November 2020
This week has seen nature recovery in the headlines again, with the Prime Minister making the protection and restoration of the natural environment one of the pillars on his 10-point plan for a green industrial revolution. This follows from Labour’s own plans for a green recovery, published earlier in November, which also calls for urgent action to conserve nature, and to create jobs in the process through a National Nature Service.
There is now a shared political will to turn the tide for nature. This is hugely welcome - but will alone does not a nature recovery make. Nature needs policy tools, well-designed delivery mechanisms, to turn good intentions into good outcomes.
One such policy tool is currently being discussed as part of the Environment Bill. Members of the Bill Committee are due over the coming days to consider clauses 95 to 99 of the Bill, which propose the creation of Local Nature Recovery Strategies (LNRSs). As currently set out in the Bill, each local authority would be required to prepare a LNRS containing a statement of biodiversity priorities for their area and a habitat map, identifying protected sites and other areas that could make a contribution towards achieving the stated biodiversity priorities.
LNRSs have the potential to become the mechanism that drives forward nature’s recovery on the ground, bringing together different policies and mechanisms and enabling local knowledge, expertise, and community views to deliver habitat protection, restoration and creation and across England. However, as currently drafted, LNRS is a policy tool with blunt edges.
In the current draft of the Environment Bill, LNRSs are isolated documents. There is no requirement on authorities responsible for LNRSs to link each strategy to the England-wide biodiversity targets set by the Bill, or to include within them consideration of biodiversity gains and losses arising from local planning decisions and land management practices. More seriously still, the duty to apply LNRSs in crucial decisions such as planning and spending is extremely weak. There is simply a duty to “have regard” to LNRSs in making environmental action plans, but no duty to apply them in critical day-to-day decisions for nature. This disconnection, combined with the resource constraints all local authorities are currently grappling with, could turn LNRSs into paper dragons – forged from the flimsiest of materials, untethered from national goals for biodiversity and floating ineffectually above the decisions that will destroy or make habitats on the ground.
Amendments proposed this week by members of the Environment Bill Committee are designed to anchor and give substance to LNRSs, to ensure they deliver tangible outcomes for nature. Amendment 143 to 145 would require each LNRS to include a statement of how it will contribute to the delivery of national biodiversity targets, and to describe how local biodiversity net gains (delivered through planning decisions) and land management changes (including those from the new Environmental Land Management system) will be directed by the strategy to further biodiversity, in a way that builds an ecologically coherent network of sites.

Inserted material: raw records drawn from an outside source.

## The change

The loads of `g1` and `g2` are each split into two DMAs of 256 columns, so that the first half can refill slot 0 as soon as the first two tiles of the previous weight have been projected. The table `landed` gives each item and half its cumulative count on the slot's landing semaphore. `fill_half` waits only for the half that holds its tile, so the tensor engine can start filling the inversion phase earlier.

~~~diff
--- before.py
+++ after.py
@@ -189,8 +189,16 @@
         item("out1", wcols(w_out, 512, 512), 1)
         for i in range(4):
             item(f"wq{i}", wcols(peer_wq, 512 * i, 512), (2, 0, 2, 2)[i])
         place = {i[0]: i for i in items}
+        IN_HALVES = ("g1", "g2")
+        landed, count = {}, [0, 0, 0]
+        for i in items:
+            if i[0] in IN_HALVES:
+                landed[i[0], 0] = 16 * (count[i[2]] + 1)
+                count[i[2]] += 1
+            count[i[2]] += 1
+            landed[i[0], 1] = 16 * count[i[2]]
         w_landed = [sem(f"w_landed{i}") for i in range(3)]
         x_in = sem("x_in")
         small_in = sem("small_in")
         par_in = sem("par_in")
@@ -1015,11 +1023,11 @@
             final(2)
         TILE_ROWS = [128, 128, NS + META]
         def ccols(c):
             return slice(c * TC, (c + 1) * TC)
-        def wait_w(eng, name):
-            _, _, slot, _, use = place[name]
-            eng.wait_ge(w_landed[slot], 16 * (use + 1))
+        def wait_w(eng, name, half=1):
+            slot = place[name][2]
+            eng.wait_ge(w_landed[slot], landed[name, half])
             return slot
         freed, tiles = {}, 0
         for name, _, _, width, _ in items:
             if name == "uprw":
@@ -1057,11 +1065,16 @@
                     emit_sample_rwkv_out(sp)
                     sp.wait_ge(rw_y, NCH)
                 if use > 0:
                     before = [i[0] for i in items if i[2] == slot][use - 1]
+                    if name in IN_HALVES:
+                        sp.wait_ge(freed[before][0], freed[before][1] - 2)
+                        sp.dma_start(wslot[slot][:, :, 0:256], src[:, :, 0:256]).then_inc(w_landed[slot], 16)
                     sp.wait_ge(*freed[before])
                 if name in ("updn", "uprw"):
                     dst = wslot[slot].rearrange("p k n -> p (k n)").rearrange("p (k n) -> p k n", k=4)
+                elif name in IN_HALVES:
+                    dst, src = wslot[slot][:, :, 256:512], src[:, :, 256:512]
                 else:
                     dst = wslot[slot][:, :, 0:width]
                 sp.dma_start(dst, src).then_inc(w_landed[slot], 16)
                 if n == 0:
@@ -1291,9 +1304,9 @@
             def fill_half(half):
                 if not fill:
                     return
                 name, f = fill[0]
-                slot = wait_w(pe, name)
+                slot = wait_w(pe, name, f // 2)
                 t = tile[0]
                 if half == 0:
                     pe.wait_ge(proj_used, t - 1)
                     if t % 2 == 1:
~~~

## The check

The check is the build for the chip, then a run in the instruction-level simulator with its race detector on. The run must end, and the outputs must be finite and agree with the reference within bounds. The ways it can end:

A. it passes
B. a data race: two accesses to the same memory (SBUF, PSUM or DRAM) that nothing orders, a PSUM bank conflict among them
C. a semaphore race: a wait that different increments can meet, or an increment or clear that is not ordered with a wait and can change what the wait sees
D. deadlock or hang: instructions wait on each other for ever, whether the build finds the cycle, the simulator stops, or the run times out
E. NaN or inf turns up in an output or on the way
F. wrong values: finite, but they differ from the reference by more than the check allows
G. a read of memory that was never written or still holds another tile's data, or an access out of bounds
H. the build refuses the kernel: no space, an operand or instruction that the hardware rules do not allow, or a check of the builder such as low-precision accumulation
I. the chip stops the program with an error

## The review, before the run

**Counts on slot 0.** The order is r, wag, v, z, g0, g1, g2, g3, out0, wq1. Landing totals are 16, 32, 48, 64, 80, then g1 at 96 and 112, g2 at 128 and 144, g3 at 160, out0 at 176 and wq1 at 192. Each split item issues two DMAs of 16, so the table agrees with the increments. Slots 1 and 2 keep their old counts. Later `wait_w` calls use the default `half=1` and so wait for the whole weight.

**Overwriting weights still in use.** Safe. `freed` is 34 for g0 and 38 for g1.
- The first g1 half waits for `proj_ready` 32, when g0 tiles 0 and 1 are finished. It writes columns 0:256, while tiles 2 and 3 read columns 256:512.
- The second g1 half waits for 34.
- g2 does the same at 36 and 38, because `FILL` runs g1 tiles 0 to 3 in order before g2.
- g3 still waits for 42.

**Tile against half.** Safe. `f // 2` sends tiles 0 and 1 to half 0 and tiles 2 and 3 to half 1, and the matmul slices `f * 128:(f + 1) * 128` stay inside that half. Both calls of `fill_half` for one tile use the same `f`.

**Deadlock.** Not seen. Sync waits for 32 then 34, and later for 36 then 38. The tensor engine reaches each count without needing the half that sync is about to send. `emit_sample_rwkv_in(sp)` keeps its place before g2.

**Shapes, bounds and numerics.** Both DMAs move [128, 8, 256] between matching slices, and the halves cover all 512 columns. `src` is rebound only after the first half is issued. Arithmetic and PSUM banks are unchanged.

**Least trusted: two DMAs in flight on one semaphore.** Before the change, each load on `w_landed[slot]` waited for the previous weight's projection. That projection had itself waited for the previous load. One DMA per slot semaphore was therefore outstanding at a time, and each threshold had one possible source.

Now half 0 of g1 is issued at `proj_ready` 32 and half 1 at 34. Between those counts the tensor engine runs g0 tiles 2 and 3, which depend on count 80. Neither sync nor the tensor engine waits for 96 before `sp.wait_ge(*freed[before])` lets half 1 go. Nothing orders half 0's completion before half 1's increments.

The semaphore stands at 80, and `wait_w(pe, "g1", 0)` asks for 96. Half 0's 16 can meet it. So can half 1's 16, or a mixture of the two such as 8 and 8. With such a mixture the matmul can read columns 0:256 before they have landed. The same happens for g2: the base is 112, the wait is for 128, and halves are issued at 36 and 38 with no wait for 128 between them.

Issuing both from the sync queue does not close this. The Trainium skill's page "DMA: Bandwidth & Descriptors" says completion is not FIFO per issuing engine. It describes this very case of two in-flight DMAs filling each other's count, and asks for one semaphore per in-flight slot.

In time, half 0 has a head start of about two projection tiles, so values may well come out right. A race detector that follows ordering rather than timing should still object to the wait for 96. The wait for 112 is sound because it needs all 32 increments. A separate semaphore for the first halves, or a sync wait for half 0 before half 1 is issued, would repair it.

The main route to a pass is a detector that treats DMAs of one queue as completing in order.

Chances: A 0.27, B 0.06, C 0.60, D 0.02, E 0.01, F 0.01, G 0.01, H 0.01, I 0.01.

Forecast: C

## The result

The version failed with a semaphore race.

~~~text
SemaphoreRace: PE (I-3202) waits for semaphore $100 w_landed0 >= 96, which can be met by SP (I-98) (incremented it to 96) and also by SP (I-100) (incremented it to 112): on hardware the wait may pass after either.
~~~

These amendments would equip LNRSs to co-ordinate the protection, restoration and creation of bigger, better, and more joined-up habitats across the areas they cover, aligning this work to contribute towards national biodiversity targets. Link and Greener UK will continue to press the Government to accept these amendments throughout the remaining stages of the Bill – we hope that Ministers will decide to accept the changes and render LNRSs fit for the purpose they were created for.
Further measures, beyond the Environment Bill, could do even more to bolster LNRSs and their impact. Link has called for a new £43 million fund to improve local authority access to ecological expertise. This would give every authority access to in-house ecologists and environmental planners, ensuring that LNRSs benefit from high quality professional input and analysis.
The Planning White Paper could also play a pivotal role. The current White Paper needs a range of changes to ensure new development protects and enhances nature– and these changes should include giving LNRSs direct application in the planning system. LNRSs are required to identify sites important for biodiversity, but this identification currently confers no protection on chosen sites. The White Paper is an opportunity to tackle this futility. By giving LNRSs priorities and designations weight in the creation of local development plans and in development decisions, LNRSs can go beyond merely pointing out crucial spots for nature and start intervening to protect and restore them. LNRSs could become the tangible green counterpart to local plans - just as local plans change the areas they cover, LNRSs should help integrate different policies and target action to transform areas with new connected spaces for nature. Just as local plans are drawn up to meet housing needs, so too should local strategies meet the needs of nature.
LNRSs could be paper dragons, theoretical exercises doomed to gather dust on council shelves - or they could become an essential tool in delivering biodiversity targets, guiding the development of a Nature Recovery Network that builds a redoubt for England’s nature to recover in and to expand from. Choices made in Westminster over the coming months will determine how sharp a policy tool LNRSs will be - and indicate whether the political will is there not just to talk a good talk on nature, but to put in place the effective measures needed to actually recover it.
Matt Browne is Advocacy Lead at Wildlife and Countryside Link
The opinions expressed in this blog are the author's and not necessarily those of the wider Link membership.